Stored dataset items
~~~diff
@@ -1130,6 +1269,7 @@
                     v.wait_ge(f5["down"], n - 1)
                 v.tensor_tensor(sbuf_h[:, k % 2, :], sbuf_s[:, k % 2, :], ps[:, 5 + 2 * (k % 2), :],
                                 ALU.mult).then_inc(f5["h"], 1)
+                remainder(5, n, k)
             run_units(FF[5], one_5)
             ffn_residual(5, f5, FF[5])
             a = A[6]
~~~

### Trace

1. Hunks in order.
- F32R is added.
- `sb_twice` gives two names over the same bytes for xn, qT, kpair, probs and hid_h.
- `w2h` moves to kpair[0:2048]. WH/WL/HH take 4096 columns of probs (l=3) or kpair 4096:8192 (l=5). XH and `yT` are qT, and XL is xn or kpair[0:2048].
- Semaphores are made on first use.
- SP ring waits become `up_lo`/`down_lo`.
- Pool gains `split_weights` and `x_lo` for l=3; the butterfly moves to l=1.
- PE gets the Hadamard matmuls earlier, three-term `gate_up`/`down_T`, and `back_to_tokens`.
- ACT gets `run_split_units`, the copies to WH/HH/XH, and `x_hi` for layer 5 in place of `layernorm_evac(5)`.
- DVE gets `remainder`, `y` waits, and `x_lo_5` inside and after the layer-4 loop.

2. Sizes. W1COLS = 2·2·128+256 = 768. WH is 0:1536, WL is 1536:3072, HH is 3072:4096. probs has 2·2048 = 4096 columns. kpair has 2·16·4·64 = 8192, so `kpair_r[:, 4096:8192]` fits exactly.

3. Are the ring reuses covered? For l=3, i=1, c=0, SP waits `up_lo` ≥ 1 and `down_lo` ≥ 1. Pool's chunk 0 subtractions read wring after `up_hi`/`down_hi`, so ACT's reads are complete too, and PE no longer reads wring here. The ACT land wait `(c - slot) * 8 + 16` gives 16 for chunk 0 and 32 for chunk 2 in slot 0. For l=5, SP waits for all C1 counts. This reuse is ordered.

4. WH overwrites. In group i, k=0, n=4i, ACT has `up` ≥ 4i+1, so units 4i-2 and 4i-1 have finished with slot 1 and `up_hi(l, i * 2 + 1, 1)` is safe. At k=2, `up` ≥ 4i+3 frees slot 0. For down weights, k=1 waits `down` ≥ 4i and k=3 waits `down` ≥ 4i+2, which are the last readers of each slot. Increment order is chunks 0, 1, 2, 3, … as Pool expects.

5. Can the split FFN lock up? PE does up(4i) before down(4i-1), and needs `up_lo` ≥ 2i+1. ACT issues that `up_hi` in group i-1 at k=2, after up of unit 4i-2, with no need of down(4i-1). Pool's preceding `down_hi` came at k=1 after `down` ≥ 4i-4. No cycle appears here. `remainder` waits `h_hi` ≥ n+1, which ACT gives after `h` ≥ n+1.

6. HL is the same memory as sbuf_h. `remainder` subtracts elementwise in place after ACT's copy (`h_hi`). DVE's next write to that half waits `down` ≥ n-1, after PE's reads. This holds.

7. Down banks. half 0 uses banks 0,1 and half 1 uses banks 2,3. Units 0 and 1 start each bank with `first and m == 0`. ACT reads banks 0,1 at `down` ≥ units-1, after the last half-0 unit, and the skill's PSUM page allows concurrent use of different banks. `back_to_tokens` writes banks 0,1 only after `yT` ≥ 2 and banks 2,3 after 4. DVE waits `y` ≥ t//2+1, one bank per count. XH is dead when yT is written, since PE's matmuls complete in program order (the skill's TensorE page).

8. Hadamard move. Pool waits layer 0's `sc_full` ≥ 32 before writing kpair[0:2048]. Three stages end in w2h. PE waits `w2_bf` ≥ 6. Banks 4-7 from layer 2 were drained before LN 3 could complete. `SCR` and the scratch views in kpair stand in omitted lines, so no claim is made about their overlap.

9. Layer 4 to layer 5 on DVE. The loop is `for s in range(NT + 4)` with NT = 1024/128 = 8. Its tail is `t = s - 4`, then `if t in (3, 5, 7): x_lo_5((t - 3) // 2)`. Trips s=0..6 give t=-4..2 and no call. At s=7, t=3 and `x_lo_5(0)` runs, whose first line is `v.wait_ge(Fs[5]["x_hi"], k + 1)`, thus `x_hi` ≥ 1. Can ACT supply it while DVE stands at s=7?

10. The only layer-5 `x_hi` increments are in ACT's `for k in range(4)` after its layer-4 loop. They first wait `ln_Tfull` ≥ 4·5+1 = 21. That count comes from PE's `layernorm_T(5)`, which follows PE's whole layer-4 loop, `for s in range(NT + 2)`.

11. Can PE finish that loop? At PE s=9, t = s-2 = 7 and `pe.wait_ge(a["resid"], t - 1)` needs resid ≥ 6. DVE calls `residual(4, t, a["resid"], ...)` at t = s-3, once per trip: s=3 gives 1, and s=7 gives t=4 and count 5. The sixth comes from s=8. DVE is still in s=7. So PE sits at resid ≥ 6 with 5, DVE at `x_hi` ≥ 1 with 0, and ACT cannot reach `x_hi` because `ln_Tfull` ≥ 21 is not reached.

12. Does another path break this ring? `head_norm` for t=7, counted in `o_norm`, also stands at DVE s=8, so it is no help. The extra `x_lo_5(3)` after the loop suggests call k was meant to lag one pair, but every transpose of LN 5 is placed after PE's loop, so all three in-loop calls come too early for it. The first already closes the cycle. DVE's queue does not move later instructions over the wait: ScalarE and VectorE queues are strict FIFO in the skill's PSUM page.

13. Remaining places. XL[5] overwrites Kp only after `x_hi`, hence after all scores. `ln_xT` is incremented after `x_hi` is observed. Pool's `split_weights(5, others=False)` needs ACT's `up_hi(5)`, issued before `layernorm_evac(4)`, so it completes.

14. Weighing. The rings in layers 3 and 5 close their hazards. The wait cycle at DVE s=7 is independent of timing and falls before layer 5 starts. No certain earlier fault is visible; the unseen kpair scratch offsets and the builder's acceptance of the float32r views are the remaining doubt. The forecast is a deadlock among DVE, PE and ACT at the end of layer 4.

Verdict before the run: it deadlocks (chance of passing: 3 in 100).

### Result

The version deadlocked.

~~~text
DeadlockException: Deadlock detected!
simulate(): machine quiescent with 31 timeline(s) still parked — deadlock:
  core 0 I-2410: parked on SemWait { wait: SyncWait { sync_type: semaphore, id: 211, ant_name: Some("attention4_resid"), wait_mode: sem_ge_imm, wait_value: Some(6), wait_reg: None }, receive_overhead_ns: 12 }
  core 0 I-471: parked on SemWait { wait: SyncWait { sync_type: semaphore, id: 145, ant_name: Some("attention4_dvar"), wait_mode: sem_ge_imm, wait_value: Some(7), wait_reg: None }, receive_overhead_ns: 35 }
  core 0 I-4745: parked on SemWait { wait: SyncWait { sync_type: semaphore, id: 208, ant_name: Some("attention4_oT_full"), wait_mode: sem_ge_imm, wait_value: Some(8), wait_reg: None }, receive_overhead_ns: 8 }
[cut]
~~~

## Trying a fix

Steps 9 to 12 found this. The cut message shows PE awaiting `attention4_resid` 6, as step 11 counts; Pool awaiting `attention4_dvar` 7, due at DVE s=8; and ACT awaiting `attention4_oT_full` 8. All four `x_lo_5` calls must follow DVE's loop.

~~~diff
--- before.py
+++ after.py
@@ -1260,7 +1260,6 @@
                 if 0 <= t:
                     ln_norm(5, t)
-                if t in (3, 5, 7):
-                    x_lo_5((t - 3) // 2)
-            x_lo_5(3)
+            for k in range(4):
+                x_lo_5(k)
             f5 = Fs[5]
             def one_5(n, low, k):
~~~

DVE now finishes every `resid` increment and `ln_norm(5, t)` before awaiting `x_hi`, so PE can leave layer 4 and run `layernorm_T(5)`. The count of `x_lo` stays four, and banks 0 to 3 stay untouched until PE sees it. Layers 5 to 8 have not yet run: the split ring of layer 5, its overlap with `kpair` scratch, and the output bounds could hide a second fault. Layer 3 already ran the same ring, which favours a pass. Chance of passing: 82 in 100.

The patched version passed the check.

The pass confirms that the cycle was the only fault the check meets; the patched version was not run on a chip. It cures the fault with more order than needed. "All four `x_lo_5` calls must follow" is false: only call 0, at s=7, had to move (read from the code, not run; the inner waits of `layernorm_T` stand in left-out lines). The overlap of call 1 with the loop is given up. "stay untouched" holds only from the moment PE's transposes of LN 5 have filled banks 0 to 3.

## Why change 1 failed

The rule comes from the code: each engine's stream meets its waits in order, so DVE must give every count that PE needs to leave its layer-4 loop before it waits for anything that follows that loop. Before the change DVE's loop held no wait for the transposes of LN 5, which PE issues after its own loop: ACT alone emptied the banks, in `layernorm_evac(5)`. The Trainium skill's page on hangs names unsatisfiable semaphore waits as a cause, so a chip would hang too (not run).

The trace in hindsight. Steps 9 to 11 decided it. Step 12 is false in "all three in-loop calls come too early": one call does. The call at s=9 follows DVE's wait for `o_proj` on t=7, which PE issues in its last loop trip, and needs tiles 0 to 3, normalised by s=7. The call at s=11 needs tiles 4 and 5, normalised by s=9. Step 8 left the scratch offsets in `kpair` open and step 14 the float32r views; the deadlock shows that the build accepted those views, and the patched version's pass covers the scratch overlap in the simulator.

▶ [Task requirements]:
Using the data above, extract exactly the lines from the one that holds "the copies to" to the one that holds "4. WH overwrites.", both ends included, and no others.

▶ [Response to this task]:
- ACT gets `run_split_units`, the copies to WH/HH/XH, and `x_hi` for layer 5 in place of `layernorm_evac(5)`.
- DVE gets `remainder`, `y` waits, and `x_lo_5` inside and after the layer-4 loop.

2. Sizes. W1COLS = 2·2·128+256 = 768. WH is 0:1536, WL is 1536:3072, HH is 3072:4096. probs has 2·2048 = 4096 columns. kpair has 2·16·4·64 = 8192, so `kpair_r[:, 4096:8192]` fits exactly.

3. Are the ring reuses covered? For l=3, i=1, c=0, SP waits `up_lo` ≥ 1 and `down_lo` ≥ 1. Pool's chunk 0 subtractions read wring after `up_hi`/`down_hi`, so ACT's reads are complete too, and PE no longer reads wring here. The ACT land wait `(c - slot) * 8 + 16` gives 16 for chunk 0 and 32 for chunk 2 in slot 0. For l=5, SP waits for all C1 counts. This reuse is ordered.

4. WH overwrites. In group i, k=0, n=4i, ACT has `up` ≥ 4i+1, so units 4i-2 and 4i-1 have finished with slot 1 and `up_hi(l, i * 2 + 1, 1)` is safe. At k=2, `up` ≥ 4i+3 frees slot 0. For down weights, k=1 waits `down` ≥ 4i and k=3 waits `down` ≥ 4i+2, which are the last readers of each slot. Increment order is chunks 0, 1, 2, 3, … as Pool expects.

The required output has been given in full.